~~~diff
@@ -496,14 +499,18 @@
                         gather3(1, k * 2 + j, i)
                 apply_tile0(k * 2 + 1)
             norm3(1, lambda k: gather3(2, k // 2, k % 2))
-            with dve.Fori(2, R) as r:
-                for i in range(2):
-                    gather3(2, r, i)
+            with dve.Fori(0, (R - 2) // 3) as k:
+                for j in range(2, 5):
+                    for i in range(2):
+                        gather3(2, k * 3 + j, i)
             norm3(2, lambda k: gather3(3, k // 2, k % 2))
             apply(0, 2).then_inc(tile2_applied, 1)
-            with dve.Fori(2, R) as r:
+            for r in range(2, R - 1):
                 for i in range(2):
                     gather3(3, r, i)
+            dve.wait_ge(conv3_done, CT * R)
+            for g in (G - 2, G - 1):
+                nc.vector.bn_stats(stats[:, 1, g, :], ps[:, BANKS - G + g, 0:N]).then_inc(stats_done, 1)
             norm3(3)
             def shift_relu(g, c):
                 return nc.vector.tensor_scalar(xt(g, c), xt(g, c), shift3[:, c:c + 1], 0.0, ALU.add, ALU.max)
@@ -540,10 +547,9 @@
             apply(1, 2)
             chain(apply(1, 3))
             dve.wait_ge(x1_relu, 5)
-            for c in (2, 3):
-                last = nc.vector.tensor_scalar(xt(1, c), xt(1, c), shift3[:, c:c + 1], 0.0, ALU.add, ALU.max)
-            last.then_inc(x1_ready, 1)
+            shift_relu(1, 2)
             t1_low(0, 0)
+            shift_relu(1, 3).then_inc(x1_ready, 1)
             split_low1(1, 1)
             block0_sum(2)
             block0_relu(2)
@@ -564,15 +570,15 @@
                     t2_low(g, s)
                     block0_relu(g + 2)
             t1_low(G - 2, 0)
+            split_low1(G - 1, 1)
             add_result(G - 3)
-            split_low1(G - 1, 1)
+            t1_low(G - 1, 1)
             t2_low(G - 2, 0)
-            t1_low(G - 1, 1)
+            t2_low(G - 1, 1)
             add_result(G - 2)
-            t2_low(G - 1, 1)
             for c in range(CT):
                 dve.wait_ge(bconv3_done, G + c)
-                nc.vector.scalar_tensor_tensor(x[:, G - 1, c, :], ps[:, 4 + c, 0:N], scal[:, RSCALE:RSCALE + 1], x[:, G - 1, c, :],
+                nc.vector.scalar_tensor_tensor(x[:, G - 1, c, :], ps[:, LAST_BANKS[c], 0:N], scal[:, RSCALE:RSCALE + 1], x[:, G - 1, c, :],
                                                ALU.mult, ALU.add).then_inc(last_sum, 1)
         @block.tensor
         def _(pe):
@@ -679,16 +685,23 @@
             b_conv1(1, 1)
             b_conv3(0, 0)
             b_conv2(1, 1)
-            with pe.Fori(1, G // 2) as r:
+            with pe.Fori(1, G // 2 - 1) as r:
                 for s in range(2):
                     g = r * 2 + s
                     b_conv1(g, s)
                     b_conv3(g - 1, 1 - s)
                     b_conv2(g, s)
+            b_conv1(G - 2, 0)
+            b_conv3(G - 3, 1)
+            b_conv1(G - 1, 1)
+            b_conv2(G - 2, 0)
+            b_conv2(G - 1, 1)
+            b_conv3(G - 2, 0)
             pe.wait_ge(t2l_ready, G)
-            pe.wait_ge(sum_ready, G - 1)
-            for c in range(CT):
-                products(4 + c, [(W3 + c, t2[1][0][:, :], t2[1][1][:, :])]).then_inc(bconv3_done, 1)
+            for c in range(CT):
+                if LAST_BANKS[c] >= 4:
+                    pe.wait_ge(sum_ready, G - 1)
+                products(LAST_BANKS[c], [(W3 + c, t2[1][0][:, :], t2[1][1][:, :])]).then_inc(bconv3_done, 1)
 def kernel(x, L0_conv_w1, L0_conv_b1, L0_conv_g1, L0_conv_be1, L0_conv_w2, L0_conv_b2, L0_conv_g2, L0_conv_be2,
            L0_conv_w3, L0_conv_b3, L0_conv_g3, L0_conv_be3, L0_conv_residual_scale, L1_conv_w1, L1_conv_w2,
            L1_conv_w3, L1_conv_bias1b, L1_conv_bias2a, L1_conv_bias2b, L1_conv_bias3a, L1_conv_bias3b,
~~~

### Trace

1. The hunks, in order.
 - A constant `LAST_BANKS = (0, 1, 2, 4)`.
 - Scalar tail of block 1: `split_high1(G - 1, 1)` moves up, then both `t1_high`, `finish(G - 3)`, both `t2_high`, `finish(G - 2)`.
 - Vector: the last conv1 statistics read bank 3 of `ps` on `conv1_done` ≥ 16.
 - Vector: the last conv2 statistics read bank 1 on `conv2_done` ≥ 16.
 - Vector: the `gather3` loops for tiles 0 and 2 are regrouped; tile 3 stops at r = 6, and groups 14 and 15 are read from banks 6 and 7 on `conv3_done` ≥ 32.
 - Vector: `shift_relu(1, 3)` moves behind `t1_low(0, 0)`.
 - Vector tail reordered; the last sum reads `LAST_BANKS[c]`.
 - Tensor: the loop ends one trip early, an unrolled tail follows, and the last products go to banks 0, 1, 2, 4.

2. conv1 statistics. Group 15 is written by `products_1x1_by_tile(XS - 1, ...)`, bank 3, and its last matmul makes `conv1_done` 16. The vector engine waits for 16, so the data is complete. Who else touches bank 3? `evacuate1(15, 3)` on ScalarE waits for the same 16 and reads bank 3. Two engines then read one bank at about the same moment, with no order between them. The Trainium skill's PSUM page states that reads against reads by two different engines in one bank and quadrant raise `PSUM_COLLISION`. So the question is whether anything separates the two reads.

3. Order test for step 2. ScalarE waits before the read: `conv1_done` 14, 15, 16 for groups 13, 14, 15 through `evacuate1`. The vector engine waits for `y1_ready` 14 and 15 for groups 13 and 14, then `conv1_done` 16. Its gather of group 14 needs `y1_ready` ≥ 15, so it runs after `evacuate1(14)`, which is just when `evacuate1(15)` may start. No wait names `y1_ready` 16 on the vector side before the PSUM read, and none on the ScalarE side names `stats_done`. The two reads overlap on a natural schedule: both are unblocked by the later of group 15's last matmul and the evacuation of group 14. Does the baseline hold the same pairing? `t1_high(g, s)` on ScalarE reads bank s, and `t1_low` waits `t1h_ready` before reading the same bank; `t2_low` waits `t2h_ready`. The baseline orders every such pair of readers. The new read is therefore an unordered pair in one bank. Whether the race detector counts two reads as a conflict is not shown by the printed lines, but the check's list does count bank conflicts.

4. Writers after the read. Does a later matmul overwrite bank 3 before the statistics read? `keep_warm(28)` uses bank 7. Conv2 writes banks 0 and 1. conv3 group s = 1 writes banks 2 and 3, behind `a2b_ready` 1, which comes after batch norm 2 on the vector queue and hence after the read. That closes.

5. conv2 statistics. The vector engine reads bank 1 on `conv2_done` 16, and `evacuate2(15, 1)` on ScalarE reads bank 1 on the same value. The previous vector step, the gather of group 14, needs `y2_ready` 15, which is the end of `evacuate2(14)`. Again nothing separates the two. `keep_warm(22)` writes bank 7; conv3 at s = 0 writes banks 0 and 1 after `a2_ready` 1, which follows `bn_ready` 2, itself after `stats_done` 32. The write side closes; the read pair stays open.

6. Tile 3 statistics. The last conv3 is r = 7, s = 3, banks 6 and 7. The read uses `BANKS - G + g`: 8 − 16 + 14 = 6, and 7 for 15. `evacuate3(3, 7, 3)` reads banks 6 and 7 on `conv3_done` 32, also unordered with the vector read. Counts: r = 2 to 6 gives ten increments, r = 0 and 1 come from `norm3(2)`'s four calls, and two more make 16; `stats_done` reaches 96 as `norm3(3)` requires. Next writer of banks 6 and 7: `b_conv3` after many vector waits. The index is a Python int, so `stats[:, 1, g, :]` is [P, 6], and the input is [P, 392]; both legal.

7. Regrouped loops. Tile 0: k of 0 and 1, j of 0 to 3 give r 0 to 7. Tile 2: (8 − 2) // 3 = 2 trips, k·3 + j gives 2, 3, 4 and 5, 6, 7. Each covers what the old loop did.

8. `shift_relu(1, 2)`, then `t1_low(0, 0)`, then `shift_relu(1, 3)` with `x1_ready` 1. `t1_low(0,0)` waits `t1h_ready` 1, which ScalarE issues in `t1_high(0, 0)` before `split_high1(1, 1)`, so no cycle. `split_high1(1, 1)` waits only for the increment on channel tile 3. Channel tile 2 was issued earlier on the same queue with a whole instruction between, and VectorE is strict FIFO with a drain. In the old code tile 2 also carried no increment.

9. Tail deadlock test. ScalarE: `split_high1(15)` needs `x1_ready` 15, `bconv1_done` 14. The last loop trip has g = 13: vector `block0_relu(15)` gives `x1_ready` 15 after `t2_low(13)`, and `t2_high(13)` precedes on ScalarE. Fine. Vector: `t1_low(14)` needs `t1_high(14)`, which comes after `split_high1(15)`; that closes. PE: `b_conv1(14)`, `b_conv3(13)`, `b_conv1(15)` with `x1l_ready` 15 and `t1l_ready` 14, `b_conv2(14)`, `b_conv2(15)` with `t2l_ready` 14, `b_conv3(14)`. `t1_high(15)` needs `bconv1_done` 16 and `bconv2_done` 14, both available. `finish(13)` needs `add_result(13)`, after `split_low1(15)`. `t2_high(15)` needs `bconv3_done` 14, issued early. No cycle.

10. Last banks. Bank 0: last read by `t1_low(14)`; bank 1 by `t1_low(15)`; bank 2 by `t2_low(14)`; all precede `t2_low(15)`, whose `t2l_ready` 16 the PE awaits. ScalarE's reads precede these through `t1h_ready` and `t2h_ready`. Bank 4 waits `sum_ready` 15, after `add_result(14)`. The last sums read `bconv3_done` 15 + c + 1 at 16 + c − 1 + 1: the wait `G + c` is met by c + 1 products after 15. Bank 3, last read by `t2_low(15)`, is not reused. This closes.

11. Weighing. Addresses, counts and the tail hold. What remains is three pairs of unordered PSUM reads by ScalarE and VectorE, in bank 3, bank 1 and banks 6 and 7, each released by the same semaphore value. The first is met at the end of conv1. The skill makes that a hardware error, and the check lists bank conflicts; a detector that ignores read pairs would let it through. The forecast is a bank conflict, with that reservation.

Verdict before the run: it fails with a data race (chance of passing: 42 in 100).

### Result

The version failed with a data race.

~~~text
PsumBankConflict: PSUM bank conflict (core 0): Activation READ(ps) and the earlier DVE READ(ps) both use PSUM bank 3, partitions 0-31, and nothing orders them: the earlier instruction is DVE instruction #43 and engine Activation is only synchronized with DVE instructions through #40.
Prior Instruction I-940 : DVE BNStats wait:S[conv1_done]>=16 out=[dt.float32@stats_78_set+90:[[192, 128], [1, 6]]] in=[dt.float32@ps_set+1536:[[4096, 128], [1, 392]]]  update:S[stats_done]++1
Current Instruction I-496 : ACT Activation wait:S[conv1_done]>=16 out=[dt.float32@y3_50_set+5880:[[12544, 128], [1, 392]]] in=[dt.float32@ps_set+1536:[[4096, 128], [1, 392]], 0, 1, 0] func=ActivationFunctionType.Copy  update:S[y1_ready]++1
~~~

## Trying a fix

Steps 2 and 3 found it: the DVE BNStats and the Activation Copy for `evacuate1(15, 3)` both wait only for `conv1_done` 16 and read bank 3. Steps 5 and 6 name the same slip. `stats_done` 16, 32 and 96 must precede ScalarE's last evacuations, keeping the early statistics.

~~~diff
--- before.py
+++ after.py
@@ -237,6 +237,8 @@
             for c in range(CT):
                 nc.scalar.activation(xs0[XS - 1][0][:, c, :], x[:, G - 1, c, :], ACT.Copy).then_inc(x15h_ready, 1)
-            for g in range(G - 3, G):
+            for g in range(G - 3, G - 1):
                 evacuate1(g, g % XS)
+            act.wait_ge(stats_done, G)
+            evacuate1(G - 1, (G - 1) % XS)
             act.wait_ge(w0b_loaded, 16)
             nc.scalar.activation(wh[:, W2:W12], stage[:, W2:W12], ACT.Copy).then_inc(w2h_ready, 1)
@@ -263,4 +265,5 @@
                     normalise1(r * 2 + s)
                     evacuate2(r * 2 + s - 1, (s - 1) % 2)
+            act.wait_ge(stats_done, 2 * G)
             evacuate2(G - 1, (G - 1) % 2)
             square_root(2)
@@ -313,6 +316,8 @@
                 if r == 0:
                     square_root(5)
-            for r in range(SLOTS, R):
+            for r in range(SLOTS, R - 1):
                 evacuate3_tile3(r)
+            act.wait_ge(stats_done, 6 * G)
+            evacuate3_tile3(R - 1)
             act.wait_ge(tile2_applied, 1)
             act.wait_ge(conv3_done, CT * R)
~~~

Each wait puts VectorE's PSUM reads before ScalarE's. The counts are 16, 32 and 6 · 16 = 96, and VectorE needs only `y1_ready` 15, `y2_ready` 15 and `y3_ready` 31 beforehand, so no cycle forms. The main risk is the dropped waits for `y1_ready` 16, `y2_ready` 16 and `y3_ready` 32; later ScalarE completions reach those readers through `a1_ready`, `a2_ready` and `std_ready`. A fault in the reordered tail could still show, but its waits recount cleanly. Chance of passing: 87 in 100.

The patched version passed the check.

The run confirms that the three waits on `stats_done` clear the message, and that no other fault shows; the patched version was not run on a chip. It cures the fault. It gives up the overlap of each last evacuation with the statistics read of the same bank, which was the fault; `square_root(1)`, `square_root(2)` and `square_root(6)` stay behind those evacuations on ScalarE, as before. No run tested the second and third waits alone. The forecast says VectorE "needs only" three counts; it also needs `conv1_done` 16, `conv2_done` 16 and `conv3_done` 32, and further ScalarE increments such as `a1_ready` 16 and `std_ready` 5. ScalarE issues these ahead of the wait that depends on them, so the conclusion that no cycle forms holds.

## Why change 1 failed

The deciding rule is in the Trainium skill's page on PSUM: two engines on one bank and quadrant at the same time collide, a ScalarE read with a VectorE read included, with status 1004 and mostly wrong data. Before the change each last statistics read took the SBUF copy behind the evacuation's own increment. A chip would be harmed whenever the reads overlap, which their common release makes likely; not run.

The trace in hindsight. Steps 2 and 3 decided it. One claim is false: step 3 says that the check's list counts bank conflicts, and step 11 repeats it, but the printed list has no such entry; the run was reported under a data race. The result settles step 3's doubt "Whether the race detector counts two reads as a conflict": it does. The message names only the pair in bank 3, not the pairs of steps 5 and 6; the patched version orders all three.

## Activity
In the listing above, find the line with "3. Order test" and the line with "4. Writers after", then print exactly those lines and every line between them.

## Task answer
3. Order test for step 2. ScalarE waits before the read: `conv1_done` 14, 15, 16 for groups 13, 14, 15 through `evacuate1`. The vector engine waits for `y1_ready` 14 and 15 for groups 13 and 14, then `conv1_done` 16. Its gather of group 14 needs `y1_ready` ≥ 15, so it runs after `evacuate1(14)`, which is just when `evacuate1(15)` may start. No wait names `y1_ready` 16 on the vector side before the PSUM read, and none on the ScalarE side names `stats_done`. The two reads overlap on a natural schedule: both are unblocked by the later of group 15's last matmul and the evacuation of group 14. Does the baseline hold the same pairing? `t1_high(g, s)` on ScalarE reads bank s, and `t1_low` waits `t1h_ready` before reading the same bank; `t2_low` waits `t2h_ready`. The baseline orders every such pair of readers. The new read is therefore an unordered pair in one bank. Whether the race detector counts two reads as a conflict is not shown by the printed lines, but the check's list does count bank conflicts.

4. Writers after the read. Does a later matmul overwrite bank 3 before the statistics read? `keep_warm(28)` uses bank 7. Conv2 writes banks 0 and 1. conv3 group s = 1 writes banks 2 and 3, behind `a2b_ready` 1, which comes after batch norm 2 on the vector queue and hence after the read. That closes.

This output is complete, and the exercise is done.